BY JOHN BRUSH
Seasons are fluid in the Rio Grande Valley. Summer percolates through heavy September rains into an inconsistently warm and cool fall. Winter condensates behind the wingtips of migrating Snow Geese. Spring bubbles forth with the aromatic scent of huisache flowers, blossoms abounding with nectar and pollen. Despite our mild climate, spring is a welcome sight — color and liveliness bursting back into prominence. Here at Quinta Mazatlan, we welcomed the heart of spring with our 12th Anniversary Moon over Mazatlan celebration, inviting our guests on an interpretive stroll through our trails to see the signs of spring.

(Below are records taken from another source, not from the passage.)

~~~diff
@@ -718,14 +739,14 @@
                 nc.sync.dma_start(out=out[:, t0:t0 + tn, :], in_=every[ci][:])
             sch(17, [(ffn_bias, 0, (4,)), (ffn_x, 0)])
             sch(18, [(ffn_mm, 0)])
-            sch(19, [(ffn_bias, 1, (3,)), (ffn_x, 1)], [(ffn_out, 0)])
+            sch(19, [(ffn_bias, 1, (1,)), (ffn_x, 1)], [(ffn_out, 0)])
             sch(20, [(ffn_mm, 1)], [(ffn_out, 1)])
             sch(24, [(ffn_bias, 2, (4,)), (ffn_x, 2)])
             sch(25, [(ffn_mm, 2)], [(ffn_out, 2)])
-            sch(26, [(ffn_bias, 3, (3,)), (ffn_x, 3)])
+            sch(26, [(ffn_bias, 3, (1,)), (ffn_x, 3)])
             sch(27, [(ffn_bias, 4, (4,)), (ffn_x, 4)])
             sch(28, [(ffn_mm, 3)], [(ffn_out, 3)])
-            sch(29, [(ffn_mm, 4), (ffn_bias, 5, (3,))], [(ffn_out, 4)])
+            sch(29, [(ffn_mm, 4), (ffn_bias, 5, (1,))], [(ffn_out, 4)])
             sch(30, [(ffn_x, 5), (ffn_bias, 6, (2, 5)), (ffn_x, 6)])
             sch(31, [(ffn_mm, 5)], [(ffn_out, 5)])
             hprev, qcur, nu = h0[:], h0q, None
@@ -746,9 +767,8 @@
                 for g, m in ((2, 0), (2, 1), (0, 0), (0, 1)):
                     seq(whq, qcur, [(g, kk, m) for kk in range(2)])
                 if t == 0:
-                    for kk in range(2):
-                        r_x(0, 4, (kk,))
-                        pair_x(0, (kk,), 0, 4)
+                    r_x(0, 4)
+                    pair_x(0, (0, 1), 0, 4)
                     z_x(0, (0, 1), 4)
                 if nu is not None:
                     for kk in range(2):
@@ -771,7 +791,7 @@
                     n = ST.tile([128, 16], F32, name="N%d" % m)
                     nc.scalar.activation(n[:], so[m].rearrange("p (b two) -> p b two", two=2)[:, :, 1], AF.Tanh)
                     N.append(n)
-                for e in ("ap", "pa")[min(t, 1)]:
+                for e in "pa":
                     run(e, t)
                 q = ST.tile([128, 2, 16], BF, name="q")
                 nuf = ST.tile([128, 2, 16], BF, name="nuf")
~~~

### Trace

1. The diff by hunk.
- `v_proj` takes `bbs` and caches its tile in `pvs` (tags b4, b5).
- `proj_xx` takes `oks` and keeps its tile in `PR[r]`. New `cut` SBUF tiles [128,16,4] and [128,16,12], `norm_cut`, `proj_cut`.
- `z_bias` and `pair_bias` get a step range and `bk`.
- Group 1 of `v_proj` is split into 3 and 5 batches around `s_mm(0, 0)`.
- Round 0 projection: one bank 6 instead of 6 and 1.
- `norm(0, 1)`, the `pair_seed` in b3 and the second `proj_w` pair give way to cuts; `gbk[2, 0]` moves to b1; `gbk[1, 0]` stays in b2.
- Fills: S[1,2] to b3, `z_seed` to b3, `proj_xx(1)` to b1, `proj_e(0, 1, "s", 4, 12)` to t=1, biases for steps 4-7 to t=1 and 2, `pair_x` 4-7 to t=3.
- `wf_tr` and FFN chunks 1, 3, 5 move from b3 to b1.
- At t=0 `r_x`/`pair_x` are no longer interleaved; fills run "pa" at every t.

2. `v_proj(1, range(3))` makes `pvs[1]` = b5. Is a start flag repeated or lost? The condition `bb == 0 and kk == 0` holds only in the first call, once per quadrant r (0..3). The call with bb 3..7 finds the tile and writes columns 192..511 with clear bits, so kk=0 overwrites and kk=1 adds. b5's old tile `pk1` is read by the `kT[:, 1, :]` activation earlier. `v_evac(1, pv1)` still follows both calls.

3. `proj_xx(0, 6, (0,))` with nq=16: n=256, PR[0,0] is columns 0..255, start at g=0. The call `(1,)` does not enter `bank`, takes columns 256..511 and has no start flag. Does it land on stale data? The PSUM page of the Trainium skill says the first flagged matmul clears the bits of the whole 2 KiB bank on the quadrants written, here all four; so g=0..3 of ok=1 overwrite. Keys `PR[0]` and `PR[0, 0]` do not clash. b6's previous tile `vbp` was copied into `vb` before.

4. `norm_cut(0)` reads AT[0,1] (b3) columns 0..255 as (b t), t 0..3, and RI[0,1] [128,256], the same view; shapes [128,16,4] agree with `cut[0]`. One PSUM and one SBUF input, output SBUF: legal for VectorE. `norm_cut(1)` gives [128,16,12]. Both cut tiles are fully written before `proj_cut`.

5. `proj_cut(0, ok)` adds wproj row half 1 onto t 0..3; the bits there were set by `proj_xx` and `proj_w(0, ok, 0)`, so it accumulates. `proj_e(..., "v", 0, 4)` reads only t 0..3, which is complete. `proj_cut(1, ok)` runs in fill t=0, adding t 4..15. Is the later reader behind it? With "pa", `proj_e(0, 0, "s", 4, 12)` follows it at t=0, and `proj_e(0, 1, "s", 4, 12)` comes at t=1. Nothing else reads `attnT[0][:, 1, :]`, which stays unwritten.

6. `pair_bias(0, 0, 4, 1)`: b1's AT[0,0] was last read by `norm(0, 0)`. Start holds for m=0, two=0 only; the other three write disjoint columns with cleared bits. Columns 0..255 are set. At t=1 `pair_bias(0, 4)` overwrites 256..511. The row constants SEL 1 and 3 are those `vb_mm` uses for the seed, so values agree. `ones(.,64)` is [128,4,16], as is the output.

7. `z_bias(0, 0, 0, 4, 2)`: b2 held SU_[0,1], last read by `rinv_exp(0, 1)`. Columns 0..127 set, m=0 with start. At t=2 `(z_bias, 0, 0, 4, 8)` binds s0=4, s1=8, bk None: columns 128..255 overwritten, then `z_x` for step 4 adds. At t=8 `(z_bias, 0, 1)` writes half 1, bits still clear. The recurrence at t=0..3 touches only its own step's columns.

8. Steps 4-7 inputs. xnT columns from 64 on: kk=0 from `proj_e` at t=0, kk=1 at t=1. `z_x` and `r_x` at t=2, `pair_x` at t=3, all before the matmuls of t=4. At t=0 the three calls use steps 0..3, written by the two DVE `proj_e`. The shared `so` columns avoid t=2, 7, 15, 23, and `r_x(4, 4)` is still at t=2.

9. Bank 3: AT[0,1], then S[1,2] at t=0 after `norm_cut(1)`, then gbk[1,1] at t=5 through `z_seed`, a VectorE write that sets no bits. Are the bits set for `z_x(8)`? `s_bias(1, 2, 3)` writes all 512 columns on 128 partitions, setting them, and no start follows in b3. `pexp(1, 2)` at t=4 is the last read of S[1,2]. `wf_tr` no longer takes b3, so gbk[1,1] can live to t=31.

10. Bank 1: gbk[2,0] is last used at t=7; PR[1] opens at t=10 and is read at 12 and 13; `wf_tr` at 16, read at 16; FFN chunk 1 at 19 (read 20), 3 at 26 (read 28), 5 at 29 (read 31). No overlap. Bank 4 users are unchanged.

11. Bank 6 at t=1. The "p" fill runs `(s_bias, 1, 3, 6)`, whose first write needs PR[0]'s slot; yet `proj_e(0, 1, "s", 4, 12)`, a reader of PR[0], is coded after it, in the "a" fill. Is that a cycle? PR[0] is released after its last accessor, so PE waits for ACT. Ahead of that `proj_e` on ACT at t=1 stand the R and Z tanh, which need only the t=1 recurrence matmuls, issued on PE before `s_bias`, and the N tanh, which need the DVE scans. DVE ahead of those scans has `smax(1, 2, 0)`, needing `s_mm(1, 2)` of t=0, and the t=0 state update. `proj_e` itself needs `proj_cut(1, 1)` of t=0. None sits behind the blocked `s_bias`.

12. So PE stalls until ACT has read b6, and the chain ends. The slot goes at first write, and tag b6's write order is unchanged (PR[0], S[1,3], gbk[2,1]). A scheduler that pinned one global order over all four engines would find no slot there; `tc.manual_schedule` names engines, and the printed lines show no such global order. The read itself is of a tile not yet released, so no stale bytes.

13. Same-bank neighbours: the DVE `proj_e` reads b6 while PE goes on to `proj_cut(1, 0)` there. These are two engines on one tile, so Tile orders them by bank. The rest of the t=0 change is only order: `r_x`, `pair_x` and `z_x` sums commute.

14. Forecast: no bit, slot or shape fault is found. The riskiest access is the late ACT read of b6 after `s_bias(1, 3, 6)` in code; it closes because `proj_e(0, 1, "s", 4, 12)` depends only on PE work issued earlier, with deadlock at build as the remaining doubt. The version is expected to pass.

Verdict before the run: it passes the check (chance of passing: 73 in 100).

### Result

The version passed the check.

Recently, the most obvious sign of spring comes in the yellows, oranges, and reds of prickly-pear flowers greeting the sun. These, along with new pads, are but the first wave of an important food source for wildlife … and humans in historical times. Later, in the summer and fall, the fertilized flowers (courtesy of pollinating native bees) will turn into magenta fruits, or “tunas.” At all stages, the prickly pear provides sustenance and homes to many animals. Birds, such green jays and golden-fronted woodpeckers, eat the juicy fruits. Meanwhile, cactus wrens and curve-billed Thrashers use the protective spines as defenses for their nests, while a shy cottontail rabbit rapidly chews through succulent pads.
Related to the emergence of prickly-pear flowers comes that of a slow moving reptile — the Texas tortoise. These Texas threatened creatures will happily munch on cacti and other plants, preparing for their summer breeding season. Other reptiles and amphibians also become more active in the spring. You may catch a glimpse of shiny bluish-black as a Texas indigo snake slithers through the brush, or hear the splashes of Rio Grande leopard frogs leaping into a pond as you walk by.
Another sign of spring requires a skyward gaze; the silhouettes of hawks boiling upwards on thermals. These groups of circling, ascending hawks are called kettles, a migration phenomenon not to miss for either hawks or humans — the hawks using the rising warm air for energy efficient flight, the humans marvel at the sight. With lush trees in your neighborhood and a little luck, you may have hundreds of broad-winged hawks, Mississippi kites or turkey vultures gracing the evening sky as they come to roost.
A much celebrated and beloved sign of spring arrives to South Texas on its scaly wings in March, also on a northward journey. The oranges, blacks, and whites of an adult monarch butterfly are a familiar sight to many, shared between countries separated by more than borders, but entire oceans. Canada, Mexico and the United States, however, are the only ones to share in the unique experience of migratory monarchs, witnessing the spring butterflies advancing north one generation at a time. Milkweeds and nectar plants are vital for caterpillar and imago monarchs during this period — fare easy to provide at homes, schoolyards and businesses.
Fortunately, all the above are readily provided by nature, only requiring the thornforests, mesquite scrub, coastal prairies, wetlands, and other habitats found naturally in the Valley. The invitation to see them is open — just step out into the Valley’s spring.
John Brush is a urban ecologist at Quinta Mazatlan.